嘉川村(読み)かがわむら

日本歴史地名大系 「嘉川村」の解説

嘉川村
かがわむら

[現在地名]山口市大字嘉川

椹野ふしの川の下流西岸に位置し、北は中下郷なかしもごう(現吉敷郡小郡町)、南は江崎えざき村、東は椹野川を隔てて名田島なたじま村に接する。村内を東北から西南に山陽道が通る。賀川とも記す。小郡宰判所属。

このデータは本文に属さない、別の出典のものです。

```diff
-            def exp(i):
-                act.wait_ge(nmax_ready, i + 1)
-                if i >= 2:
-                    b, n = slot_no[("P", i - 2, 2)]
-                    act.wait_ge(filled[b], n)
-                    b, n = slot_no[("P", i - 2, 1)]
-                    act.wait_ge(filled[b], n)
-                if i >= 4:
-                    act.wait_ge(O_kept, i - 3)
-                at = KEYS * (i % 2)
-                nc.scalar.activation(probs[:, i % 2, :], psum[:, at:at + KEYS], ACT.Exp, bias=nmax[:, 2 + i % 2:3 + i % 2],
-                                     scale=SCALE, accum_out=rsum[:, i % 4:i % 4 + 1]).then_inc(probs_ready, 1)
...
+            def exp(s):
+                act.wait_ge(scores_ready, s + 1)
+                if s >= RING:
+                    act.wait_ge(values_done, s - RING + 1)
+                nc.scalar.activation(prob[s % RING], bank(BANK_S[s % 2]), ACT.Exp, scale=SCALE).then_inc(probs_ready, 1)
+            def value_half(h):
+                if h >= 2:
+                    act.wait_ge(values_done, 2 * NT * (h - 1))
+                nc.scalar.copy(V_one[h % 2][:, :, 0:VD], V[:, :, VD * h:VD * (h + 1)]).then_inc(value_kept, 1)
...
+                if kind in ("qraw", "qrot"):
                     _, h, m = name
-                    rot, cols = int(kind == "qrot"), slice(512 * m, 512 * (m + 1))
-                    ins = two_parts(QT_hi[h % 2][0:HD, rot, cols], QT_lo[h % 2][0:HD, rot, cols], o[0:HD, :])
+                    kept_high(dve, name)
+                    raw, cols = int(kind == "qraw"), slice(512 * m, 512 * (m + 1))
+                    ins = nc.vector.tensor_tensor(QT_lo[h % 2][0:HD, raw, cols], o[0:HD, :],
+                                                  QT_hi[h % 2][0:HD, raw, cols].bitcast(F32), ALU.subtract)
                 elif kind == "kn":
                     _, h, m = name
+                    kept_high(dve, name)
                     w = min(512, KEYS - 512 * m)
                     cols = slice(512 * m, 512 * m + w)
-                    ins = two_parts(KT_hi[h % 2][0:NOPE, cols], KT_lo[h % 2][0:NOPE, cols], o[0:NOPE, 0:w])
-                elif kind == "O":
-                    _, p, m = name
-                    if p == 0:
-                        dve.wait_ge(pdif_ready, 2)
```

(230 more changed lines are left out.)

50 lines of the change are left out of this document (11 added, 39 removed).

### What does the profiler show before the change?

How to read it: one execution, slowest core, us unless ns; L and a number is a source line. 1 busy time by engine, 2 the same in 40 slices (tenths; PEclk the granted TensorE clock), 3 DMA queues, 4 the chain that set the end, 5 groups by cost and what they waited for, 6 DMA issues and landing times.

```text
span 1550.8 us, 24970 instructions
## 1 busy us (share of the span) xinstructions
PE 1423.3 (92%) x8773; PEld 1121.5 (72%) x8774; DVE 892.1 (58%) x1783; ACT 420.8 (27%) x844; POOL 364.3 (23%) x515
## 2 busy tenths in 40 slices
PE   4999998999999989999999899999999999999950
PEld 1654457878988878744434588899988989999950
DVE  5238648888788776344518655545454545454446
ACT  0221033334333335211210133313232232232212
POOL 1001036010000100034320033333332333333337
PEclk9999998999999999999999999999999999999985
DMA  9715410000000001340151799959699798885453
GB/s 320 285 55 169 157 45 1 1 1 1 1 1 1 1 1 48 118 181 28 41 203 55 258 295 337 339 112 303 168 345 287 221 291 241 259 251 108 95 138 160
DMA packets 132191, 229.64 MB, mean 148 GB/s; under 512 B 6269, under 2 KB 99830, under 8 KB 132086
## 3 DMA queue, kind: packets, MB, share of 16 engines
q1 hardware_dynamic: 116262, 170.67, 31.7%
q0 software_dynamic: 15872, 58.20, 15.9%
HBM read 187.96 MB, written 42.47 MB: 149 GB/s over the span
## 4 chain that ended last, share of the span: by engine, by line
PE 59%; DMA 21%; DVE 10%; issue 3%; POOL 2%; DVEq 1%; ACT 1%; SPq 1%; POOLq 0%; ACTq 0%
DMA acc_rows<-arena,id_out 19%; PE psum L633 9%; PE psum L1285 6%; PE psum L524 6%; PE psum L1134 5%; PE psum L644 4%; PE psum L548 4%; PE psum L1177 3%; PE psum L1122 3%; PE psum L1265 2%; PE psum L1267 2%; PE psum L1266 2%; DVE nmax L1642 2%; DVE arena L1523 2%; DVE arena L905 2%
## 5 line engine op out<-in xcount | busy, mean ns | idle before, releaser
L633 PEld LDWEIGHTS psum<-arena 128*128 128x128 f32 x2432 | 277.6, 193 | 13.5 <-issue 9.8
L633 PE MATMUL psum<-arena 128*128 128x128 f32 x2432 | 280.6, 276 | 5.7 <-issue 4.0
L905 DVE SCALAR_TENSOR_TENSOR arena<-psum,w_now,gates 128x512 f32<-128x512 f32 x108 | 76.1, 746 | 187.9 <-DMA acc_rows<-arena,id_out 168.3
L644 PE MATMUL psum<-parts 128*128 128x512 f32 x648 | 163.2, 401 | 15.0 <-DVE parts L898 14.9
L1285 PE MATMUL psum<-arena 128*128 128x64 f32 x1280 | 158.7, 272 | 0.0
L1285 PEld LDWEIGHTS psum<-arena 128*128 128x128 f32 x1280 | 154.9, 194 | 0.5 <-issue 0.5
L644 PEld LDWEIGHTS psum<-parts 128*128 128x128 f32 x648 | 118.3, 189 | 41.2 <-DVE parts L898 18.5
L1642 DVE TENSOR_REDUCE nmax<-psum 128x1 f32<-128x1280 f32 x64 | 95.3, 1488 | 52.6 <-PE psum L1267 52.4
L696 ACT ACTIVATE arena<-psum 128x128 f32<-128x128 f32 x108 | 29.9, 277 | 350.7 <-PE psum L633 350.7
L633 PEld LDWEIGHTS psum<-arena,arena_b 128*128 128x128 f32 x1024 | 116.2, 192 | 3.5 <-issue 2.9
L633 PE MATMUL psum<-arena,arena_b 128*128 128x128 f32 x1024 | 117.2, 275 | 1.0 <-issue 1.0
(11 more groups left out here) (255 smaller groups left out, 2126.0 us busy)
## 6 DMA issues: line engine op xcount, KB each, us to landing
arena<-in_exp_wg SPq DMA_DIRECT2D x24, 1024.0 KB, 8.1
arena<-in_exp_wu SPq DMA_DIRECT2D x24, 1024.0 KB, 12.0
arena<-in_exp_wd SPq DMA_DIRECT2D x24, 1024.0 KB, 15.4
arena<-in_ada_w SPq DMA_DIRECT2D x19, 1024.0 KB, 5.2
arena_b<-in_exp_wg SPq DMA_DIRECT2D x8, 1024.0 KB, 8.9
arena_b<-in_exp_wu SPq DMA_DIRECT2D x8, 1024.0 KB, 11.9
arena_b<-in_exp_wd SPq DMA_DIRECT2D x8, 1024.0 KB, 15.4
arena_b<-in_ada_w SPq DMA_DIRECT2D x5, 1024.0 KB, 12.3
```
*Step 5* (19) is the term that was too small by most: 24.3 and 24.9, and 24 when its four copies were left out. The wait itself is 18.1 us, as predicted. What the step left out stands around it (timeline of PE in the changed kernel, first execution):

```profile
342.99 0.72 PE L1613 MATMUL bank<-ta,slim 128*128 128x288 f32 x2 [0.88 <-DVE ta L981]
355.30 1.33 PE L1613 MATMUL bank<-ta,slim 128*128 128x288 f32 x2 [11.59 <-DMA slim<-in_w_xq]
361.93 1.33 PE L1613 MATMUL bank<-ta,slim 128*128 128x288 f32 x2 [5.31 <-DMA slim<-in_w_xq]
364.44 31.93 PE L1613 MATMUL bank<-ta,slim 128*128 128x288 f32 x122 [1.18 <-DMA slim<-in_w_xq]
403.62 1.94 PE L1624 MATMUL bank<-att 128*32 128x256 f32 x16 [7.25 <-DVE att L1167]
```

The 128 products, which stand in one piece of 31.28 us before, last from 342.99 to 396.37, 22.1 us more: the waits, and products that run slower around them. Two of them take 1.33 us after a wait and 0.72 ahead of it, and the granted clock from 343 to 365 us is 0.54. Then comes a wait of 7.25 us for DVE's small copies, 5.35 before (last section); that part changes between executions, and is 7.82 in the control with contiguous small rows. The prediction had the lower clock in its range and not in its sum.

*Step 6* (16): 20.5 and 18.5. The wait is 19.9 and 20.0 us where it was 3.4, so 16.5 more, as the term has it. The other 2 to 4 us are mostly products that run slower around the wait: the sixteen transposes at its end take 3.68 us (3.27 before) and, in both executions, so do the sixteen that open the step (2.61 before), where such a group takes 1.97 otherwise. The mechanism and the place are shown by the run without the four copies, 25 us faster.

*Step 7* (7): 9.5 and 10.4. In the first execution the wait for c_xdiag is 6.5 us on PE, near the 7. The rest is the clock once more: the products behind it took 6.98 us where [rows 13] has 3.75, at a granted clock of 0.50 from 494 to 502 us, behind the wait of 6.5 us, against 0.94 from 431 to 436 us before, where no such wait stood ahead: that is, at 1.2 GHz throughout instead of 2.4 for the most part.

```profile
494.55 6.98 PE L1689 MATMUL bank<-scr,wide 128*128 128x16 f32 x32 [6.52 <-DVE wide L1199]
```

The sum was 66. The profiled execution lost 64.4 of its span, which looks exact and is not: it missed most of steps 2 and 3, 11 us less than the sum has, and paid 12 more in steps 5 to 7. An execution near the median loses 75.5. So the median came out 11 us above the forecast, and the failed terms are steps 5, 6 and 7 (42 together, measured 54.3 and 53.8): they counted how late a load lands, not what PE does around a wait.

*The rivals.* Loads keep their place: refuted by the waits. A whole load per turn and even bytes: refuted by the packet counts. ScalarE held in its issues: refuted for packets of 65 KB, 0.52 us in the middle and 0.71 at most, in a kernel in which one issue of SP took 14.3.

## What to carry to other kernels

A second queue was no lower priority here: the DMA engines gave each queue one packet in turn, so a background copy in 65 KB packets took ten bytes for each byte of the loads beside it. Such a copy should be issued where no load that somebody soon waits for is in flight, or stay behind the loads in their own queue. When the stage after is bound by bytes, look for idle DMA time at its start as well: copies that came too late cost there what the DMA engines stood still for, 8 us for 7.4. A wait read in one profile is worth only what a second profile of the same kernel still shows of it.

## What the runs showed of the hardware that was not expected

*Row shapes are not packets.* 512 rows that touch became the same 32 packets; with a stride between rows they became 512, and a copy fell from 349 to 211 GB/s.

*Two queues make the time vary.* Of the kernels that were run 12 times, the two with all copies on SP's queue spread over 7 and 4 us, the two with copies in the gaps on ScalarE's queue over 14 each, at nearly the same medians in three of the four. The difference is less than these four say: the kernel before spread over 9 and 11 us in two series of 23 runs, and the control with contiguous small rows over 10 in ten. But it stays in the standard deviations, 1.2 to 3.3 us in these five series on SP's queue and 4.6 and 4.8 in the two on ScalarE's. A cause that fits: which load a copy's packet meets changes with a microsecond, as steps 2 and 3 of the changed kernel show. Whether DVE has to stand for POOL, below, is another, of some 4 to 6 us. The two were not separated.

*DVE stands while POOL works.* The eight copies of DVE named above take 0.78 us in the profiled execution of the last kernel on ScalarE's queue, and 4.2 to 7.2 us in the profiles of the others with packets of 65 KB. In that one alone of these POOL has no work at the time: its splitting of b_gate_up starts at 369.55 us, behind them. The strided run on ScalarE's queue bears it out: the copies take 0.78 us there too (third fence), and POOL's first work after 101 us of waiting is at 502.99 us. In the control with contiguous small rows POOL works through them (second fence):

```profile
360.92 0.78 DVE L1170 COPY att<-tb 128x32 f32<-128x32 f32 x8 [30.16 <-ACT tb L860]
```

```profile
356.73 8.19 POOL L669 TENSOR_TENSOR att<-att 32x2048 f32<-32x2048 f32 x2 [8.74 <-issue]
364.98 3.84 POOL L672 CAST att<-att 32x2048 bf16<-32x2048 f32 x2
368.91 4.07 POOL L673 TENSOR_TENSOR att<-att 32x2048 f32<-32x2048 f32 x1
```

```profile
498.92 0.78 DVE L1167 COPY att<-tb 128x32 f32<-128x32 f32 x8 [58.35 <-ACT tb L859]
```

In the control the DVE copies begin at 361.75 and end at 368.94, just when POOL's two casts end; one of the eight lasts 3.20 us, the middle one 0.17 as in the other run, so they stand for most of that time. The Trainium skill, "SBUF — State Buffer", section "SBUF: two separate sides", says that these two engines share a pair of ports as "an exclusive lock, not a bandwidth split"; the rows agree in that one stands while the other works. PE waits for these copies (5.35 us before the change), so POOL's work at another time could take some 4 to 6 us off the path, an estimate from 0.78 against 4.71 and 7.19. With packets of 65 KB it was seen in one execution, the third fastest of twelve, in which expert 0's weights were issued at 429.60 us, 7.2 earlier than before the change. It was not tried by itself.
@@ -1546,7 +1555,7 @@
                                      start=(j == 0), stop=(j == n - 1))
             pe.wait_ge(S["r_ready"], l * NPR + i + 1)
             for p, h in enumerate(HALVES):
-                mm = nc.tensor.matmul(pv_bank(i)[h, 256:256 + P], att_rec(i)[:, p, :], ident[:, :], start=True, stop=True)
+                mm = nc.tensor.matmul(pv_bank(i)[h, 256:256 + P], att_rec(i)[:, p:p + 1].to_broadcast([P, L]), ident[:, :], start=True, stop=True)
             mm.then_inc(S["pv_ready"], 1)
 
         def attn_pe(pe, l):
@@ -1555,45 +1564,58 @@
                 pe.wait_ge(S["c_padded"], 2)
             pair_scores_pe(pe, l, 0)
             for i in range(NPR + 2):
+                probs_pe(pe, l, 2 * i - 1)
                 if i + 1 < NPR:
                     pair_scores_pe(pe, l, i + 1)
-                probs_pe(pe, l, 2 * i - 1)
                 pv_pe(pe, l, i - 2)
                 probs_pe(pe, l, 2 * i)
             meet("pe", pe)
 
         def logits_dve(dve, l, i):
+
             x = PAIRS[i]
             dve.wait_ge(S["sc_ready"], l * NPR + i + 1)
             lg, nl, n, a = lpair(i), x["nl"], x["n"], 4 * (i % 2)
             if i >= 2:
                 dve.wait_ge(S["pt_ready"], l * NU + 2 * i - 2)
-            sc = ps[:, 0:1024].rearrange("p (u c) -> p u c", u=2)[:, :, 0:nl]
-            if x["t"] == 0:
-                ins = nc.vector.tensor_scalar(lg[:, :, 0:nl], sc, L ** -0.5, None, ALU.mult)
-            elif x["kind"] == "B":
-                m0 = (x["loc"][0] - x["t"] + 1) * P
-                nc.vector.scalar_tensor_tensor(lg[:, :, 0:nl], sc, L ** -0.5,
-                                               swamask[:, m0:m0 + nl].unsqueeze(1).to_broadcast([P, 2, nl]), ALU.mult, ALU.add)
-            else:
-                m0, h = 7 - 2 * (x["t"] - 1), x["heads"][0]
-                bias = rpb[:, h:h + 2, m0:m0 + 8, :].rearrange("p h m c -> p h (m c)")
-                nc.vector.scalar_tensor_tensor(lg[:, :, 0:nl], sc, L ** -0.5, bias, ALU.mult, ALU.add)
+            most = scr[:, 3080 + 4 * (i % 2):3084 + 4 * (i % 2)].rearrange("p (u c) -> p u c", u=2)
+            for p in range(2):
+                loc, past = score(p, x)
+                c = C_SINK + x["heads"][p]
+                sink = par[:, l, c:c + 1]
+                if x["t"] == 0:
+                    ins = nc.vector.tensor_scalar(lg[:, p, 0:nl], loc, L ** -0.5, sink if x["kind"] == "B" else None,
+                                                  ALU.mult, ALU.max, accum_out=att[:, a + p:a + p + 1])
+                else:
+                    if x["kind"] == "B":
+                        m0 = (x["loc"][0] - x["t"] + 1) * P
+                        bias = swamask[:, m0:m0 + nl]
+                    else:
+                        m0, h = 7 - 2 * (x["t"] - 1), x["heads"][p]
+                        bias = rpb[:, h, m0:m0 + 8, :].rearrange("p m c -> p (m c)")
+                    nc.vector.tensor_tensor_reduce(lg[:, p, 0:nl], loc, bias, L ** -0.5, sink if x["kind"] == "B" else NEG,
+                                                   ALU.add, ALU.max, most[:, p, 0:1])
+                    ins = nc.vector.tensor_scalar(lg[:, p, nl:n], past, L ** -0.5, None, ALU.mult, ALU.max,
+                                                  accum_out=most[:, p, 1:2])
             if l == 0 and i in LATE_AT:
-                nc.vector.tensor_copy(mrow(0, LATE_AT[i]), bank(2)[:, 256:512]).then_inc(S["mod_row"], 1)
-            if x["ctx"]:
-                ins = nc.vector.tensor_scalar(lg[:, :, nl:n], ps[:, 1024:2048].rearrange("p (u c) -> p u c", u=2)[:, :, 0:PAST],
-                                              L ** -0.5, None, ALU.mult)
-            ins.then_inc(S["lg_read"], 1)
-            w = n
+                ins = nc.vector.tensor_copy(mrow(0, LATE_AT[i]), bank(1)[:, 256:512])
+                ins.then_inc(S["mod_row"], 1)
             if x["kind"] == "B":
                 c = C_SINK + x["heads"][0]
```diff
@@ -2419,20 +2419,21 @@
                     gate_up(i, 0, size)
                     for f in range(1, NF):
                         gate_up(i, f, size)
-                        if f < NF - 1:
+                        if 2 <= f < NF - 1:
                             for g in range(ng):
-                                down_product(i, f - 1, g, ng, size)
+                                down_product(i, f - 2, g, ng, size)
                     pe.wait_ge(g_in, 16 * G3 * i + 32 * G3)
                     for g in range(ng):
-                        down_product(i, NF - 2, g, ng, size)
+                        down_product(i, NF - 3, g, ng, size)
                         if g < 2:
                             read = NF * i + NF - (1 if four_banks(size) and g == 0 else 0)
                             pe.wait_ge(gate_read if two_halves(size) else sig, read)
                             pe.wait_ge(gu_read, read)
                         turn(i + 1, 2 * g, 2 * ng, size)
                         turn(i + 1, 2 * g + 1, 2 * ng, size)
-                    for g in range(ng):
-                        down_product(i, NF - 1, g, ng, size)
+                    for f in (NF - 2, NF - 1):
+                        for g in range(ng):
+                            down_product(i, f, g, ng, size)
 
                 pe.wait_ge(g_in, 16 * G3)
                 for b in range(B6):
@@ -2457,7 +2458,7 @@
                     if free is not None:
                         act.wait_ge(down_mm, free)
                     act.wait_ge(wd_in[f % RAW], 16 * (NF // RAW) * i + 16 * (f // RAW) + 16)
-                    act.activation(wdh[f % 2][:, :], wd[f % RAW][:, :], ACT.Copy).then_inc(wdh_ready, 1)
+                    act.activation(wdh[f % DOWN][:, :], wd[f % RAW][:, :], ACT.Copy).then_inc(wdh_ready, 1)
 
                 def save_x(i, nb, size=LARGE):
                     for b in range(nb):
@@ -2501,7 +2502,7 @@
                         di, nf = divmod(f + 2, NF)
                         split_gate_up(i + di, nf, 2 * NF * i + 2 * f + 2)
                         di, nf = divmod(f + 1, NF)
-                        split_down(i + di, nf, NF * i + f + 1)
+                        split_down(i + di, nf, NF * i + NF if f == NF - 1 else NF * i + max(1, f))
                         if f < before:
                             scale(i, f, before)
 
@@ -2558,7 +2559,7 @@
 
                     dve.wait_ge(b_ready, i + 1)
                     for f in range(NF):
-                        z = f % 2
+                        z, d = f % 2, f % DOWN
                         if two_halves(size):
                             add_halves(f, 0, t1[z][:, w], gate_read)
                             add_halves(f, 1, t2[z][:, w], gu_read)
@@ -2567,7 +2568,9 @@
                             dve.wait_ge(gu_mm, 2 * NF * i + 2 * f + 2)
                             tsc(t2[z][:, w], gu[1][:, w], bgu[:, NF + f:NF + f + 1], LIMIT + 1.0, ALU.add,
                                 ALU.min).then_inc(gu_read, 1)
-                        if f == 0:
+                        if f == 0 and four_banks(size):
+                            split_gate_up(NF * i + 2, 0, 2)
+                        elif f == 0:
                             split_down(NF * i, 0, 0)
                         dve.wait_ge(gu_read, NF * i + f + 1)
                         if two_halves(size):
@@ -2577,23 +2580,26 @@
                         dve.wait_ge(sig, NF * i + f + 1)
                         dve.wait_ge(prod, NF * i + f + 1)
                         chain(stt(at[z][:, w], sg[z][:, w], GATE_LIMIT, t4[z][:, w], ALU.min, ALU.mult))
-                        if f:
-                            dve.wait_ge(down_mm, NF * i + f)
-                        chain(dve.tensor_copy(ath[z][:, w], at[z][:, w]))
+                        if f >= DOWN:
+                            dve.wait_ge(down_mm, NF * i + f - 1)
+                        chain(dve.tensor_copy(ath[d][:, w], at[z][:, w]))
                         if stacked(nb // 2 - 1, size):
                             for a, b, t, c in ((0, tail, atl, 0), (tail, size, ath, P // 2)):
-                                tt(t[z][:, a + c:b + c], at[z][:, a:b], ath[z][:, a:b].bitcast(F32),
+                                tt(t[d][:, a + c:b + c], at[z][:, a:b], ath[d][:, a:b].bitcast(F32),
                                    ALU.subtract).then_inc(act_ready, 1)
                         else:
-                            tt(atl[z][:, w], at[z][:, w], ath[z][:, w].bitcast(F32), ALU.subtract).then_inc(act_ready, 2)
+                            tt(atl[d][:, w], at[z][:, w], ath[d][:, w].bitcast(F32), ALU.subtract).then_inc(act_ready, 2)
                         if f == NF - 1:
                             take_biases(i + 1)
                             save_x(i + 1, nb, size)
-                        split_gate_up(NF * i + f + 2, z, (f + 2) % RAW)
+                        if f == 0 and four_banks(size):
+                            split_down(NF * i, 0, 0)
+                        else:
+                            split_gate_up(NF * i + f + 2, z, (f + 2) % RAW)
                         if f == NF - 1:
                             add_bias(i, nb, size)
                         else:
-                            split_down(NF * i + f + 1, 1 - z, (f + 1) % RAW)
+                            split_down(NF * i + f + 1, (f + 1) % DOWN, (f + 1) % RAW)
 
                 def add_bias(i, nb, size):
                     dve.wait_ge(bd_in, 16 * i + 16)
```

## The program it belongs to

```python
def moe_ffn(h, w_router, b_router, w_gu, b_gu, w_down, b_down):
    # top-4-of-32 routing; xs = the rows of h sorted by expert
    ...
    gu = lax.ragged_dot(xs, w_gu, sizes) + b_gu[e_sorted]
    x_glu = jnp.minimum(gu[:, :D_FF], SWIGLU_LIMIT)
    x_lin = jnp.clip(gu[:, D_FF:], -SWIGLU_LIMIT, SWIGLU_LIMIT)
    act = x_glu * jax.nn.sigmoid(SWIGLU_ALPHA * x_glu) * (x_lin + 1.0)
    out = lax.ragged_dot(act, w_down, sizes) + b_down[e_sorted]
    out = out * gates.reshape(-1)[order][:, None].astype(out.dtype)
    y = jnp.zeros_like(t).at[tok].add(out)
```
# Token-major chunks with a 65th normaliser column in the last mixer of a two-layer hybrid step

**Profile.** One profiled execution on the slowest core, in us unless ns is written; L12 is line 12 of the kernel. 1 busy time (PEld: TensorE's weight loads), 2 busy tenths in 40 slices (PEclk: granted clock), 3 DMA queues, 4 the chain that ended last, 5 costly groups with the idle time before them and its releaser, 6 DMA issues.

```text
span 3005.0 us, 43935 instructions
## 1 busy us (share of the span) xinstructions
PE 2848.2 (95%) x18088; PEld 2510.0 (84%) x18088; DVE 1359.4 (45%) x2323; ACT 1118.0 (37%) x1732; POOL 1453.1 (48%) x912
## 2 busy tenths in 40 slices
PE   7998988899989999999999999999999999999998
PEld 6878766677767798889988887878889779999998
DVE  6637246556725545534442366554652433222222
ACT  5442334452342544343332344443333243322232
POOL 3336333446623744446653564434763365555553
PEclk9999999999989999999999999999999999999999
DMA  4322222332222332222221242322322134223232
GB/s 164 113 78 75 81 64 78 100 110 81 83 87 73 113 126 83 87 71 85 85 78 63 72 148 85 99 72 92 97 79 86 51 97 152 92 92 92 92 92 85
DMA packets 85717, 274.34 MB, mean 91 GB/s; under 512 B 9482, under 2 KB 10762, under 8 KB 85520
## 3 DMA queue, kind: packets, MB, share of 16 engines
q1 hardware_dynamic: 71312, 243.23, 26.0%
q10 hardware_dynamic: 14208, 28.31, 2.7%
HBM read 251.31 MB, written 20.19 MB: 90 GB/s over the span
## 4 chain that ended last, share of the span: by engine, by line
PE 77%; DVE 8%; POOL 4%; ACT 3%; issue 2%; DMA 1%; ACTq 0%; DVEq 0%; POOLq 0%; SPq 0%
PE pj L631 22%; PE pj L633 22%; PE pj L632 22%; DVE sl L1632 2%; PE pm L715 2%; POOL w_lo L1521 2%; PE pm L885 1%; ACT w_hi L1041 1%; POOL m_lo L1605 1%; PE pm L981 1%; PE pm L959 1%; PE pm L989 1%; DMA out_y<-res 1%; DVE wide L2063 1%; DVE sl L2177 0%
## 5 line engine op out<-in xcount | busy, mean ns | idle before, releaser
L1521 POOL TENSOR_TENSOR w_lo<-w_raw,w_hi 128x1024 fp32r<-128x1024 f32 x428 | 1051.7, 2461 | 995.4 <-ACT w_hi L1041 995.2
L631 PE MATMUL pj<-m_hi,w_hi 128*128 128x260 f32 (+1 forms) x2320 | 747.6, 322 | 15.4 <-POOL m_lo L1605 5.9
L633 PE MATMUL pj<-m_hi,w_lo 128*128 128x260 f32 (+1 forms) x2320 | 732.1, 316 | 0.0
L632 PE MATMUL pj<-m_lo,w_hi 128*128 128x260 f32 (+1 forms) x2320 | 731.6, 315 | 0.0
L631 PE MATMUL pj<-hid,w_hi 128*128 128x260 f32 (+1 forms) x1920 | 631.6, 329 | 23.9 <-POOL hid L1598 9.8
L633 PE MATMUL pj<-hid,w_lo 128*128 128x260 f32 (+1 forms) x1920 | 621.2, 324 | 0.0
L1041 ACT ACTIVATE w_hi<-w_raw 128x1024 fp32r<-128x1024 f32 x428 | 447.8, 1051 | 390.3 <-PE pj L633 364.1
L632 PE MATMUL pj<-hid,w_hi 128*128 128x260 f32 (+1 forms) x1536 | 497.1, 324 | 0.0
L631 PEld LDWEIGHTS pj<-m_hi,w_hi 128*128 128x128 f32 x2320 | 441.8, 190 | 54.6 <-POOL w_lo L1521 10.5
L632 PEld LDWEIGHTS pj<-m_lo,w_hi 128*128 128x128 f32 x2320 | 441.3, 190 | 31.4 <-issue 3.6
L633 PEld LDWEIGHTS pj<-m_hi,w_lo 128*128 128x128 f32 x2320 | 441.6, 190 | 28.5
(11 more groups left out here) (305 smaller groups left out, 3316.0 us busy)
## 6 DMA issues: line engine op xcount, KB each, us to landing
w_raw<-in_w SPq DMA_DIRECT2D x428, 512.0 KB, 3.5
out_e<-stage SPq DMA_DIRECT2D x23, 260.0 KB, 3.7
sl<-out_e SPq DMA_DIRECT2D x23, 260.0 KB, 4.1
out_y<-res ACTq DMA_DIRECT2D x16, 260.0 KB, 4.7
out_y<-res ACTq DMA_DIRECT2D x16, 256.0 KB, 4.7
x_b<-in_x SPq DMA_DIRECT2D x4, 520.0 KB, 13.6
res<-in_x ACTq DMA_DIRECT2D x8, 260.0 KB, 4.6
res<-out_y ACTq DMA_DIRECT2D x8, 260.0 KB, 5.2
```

古代の賀宝かがほ郷のうち、椹野川の流域の閑地は開発されて東大寺領の荘園椹野庄となったが、近世の嘉川村域もこの荘域に入っていたと思われる。もっとも、嘉川村の南部から佐山さやま村にかけての地には安楽寿あんらくじゆ院領賀川かがわ別庄があり、その荘域に属する所もあったかもしれない。「閥閲録」所収の三田尻裁判文書に合物商の兄部文書があるが、その元応元年(一三一九)正月の文書に「周防国合物売商人等長職也」とあり、その商売の権利をもつ範囲として「西者限賀川市」とみえる。慶長五年(一六〇〇)検地帳によると、当時の賀川は「注進案」でいう賀川村・江崎村を併せた地域で、明治二二年(一八八九)以降の嘉川村と同じ範囲である。